- 1 slice thick-cut bacon, diced
- 1 large onion, peeled and diced
- 1 large carrot, peeled and diced
- 2 cloves garlic, minced
- 1/2 pound sausage, dried chorizo or smoked sausage, diced
- 6 medium potatoes, peeled and diced
- 7 1/2 cups reduced-sodium chicken broth
- 2 1/2 cups mixed braising greens, such as kale, Swiss chard, mustard greens and dandelion greens, thoroughly washed, stems removed, and cut into very fine strips
- 1/2 cup heavy cream
- 1/2 teaspoon kosher salt
- 1/2 teaspoon hot sauce (optional)
- Coarsely ground black pepper
Recipe by Tracey Medeiros
- Sauté bacon in a large pot or Dutch oven over medium heat until crisp. Remove bacon with a slotted spoon and set aside, reserving drippings in pan. Crumble bacon when cool.

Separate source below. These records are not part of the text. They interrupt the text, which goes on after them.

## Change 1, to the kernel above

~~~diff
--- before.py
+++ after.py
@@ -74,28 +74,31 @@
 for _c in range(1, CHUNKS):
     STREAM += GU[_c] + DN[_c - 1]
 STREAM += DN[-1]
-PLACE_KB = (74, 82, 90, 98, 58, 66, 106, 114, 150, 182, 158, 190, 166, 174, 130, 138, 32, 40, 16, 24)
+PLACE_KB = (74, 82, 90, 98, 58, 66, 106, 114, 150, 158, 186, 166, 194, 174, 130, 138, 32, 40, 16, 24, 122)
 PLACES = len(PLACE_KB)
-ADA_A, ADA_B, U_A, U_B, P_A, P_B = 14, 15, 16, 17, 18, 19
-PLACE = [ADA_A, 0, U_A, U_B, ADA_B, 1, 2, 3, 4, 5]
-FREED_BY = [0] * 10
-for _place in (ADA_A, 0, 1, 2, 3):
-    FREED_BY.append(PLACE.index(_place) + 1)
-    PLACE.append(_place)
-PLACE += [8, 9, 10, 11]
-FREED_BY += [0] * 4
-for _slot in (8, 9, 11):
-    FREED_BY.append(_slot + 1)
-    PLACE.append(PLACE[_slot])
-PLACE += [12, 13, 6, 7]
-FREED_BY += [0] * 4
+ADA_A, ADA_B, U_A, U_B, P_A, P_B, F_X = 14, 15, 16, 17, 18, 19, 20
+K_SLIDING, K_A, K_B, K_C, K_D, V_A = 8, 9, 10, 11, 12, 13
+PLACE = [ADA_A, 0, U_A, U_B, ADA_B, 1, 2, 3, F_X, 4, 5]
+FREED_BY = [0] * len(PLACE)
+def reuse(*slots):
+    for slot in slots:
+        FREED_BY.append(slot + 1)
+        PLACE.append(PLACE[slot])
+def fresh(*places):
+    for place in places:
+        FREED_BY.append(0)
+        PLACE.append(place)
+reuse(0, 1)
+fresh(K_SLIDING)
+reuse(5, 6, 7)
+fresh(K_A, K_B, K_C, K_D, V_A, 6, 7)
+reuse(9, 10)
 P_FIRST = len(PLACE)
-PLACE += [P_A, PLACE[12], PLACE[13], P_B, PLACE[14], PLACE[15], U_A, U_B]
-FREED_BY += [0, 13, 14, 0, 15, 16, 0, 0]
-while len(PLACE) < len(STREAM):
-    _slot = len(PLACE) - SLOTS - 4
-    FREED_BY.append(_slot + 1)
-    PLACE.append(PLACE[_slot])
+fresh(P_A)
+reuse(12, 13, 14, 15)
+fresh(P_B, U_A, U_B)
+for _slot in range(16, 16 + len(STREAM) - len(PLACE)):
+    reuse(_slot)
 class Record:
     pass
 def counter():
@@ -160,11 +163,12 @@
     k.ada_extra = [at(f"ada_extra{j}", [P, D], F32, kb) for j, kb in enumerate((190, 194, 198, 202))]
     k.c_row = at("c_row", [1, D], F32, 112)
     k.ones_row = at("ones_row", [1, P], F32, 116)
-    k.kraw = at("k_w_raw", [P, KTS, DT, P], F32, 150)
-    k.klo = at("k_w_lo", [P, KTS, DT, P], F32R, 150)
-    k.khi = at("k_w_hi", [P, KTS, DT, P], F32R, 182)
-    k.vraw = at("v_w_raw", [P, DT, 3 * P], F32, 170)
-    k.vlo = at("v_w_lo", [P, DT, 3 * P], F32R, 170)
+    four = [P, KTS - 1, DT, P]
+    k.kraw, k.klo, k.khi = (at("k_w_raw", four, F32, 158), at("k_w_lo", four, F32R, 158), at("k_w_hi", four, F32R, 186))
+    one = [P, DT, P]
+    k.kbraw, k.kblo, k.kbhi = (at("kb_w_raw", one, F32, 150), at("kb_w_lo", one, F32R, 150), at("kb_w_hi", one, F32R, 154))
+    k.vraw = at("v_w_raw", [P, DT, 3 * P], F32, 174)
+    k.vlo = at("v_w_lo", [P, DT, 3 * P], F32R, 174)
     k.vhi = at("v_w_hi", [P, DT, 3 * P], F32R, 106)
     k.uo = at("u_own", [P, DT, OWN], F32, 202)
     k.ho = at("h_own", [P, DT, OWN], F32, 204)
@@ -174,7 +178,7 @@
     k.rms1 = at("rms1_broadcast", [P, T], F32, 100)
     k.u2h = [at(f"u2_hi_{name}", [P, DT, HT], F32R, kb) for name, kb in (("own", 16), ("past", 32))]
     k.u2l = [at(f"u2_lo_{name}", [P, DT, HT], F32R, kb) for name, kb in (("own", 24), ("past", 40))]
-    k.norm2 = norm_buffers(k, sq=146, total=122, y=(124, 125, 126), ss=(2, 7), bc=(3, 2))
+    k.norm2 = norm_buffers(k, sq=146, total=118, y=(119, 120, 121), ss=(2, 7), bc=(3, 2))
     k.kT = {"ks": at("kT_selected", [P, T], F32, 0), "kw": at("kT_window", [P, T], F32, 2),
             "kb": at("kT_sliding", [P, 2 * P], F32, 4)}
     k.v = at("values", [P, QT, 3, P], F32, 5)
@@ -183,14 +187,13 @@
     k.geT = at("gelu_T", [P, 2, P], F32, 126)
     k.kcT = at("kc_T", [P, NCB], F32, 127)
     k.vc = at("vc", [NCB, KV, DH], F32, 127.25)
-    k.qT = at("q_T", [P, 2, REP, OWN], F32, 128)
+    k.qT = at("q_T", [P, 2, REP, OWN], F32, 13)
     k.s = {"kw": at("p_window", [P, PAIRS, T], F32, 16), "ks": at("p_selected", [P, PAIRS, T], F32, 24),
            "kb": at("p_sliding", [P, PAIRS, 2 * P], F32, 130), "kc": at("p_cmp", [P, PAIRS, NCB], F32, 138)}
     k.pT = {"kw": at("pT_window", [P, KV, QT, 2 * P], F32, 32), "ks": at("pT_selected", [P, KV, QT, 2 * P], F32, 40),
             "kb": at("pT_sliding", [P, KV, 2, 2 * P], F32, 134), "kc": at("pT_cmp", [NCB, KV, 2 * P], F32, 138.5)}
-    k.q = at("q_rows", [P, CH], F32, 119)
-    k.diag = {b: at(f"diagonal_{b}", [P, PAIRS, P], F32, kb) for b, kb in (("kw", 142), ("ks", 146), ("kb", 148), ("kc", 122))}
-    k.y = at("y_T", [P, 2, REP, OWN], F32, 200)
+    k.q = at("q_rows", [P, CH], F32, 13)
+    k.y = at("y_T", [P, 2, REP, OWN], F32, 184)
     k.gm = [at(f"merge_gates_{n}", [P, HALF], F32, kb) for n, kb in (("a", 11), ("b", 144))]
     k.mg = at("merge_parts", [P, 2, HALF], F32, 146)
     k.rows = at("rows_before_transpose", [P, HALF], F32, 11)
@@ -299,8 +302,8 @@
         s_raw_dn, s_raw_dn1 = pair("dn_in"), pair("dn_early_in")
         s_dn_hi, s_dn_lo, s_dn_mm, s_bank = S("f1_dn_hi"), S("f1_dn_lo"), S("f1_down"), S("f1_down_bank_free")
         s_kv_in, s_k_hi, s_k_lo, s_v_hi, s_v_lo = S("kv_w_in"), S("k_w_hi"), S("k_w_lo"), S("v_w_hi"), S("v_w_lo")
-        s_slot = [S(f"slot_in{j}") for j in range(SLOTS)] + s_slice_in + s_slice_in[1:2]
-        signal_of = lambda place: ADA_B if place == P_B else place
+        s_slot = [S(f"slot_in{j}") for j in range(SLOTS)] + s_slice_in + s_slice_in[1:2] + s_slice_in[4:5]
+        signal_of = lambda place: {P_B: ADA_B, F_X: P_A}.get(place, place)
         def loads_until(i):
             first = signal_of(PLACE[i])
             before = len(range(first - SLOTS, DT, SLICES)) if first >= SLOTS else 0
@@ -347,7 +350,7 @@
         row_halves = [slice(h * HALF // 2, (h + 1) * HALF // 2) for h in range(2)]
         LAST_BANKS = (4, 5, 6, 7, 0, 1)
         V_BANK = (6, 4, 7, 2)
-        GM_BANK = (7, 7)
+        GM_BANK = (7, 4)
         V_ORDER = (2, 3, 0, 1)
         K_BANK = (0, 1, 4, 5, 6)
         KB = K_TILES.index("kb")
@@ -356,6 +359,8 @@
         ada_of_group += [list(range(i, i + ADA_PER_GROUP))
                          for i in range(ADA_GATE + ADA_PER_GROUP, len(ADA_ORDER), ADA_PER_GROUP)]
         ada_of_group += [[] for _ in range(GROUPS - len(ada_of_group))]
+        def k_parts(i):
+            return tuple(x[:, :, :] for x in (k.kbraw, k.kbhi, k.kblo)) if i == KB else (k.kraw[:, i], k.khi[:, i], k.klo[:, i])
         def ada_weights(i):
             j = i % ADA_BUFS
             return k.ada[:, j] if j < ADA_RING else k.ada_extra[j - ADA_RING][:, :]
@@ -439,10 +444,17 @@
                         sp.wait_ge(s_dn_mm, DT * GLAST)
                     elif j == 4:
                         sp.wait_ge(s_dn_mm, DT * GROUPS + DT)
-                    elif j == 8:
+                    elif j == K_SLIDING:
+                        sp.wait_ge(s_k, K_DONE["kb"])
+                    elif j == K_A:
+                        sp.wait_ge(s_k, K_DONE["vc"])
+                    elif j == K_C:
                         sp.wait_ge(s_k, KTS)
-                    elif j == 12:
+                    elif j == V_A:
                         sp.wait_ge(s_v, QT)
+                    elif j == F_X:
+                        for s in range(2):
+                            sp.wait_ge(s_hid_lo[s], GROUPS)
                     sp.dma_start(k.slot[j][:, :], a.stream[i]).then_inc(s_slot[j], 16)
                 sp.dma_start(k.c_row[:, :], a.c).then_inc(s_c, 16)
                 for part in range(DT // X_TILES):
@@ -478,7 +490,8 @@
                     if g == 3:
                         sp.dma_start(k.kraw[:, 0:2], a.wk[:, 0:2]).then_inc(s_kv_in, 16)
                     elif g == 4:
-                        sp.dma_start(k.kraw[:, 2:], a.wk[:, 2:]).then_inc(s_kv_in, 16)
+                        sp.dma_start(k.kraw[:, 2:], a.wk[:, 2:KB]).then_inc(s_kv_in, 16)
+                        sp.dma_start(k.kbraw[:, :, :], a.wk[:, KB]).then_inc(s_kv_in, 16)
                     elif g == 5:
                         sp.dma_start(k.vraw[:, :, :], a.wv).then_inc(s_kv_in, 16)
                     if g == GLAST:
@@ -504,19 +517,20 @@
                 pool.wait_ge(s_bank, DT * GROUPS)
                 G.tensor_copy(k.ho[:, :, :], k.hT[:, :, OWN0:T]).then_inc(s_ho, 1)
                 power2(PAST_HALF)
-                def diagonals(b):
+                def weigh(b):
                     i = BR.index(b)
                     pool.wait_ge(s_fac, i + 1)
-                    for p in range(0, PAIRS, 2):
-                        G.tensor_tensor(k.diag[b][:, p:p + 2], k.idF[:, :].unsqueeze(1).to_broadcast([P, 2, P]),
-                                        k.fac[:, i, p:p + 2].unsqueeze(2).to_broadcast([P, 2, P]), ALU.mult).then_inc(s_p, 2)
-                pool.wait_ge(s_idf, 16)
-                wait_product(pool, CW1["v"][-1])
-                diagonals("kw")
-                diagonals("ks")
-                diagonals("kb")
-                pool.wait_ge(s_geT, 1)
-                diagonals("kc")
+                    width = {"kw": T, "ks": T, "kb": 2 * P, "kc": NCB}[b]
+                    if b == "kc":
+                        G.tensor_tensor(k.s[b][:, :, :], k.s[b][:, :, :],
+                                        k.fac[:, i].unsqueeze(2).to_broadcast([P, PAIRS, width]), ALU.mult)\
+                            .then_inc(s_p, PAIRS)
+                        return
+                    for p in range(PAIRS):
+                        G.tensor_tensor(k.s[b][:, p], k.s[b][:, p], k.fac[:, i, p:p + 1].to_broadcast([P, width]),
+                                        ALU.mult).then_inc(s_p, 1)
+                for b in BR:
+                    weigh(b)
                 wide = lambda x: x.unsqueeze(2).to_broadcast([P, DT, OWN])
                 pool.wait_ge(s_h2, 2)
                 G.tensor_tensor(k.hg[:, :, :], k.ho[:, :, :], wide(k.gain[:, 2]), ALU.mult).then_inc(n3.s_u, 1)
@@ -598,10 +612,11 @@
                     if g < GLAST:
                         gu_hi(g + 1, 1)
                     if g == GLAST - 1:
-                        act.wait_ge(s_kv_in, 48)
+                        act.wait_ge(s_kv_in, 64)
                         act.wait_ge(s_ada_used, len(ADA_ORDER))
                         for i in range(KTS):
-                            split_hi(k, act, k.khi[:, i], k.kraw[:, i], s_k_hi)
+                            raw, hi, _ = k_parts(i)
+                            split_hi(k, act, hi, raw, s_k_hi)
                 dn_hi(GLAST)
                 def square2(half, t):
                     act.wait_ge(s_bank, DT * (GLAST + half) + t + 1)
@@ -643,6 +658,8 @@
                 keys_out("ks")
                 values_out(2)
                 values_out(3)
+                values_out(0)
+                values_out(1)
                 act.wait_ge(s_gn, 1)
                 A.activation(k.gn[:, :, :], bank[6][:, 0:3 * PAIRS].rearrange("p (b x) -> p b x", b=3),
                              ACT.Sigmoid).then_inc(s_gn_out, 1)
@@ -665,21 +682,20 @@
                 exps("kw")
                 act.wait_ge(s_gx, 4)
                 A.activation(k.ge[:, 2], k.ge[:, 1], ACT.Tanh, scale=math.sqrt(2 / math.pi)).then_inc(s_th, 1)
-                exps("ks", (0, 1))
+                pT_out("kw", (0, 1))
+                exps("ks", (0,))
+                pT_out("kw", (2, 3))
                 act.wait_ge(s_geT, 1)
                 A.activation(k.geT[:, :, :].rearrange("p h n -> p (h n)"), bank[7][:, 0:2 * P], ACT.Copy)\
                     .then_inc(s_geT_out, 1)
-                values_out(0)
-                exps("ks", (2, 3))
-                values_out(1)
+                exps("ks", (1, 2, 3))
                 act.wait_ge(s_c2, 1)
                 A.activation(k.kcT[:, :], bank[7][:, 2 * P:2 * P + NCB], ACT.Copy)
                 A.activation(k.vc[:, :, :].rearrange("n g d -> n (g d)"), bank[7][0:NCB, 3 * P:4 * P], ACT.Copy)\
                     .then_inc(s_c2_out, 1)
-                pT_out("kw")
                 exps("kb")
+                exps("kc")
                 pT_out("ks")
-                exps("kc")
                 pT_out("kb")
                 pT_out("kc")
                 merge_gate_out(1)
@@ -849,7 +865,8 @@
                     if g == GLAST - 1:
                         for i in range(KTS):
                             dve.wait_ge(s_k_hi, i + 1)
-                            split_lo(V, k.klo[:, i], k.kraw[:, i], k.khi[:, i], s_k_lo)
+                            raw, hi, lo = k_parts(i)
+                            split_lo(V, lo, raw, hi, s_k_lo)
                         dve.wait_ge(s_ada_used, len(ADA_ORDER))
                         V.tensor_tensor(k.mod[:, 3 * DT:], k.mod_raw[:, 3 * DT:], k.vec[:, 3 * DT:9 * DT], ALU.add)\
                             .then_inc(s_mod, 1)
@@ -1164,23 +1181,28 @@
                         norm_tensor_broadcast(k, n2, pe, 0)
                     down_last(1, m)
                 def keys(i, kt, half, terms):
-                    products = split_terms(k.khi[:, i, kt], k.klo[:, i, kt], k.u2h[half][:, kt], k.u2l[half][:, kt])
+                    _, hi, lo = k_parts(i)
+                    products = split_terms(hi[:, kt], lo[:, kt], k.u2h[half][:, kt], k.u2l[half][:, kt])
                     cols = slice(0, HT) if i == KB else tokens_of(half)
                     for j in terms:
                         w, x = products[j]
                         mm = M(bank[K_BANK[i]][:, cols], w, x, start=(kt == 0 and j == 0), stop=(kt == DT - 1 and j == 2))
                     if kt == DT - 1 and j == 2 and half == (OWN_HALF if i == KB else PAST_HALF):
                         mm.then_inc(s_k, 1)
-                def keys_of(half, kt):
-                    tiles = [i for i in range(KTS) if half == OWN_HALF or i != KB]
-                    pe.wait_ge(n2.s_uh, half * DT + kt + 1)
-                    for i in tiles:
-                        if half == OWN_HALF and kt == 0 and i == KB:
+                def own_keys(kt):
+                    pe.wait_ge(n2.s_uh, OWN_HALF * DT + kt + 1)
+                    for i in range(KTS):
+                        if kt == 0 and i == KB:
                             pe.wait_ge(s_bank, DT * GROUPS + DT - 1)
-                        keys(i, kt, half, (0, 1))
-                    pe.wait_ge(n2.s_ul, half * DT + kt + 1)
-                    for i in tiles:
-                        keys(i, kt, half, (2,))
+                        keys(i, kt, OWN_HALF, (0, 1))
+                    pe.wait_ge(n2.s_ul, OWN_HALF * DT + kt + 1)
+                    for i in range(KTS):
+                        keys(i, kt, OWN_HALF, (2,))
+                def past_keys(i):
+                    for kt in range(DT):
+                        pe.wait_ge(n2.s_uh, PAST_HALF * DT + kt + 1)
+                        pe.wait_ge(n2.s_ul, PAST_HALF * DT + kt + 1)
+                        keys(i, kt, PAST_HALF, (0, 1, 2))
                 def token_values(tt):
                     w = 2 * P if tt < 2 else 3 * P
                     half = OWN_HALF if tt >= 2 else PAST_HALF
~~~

- Add onion and carrot to pan; cook over medium heat until soft and translucent, stirring occasionally. Add garlic and sausage; cook, stirring frequently, until sausage is lightly browned, 5 to 8 minutes.
- Add potatoes and broth; stir to combine. Bring to a boil over medium heat. Reduce heat and simmer, uncovered, stirring occasionally, until potatoes are fork tender, about 15 minutes.
- Add greens, cream and salt and continue to simmer until soup is thoroughly heated, about 5 minutes. Add hot sauce, if using, and black pepper to taste.
- Ladle into soup bowls and garnish with reserved bacon.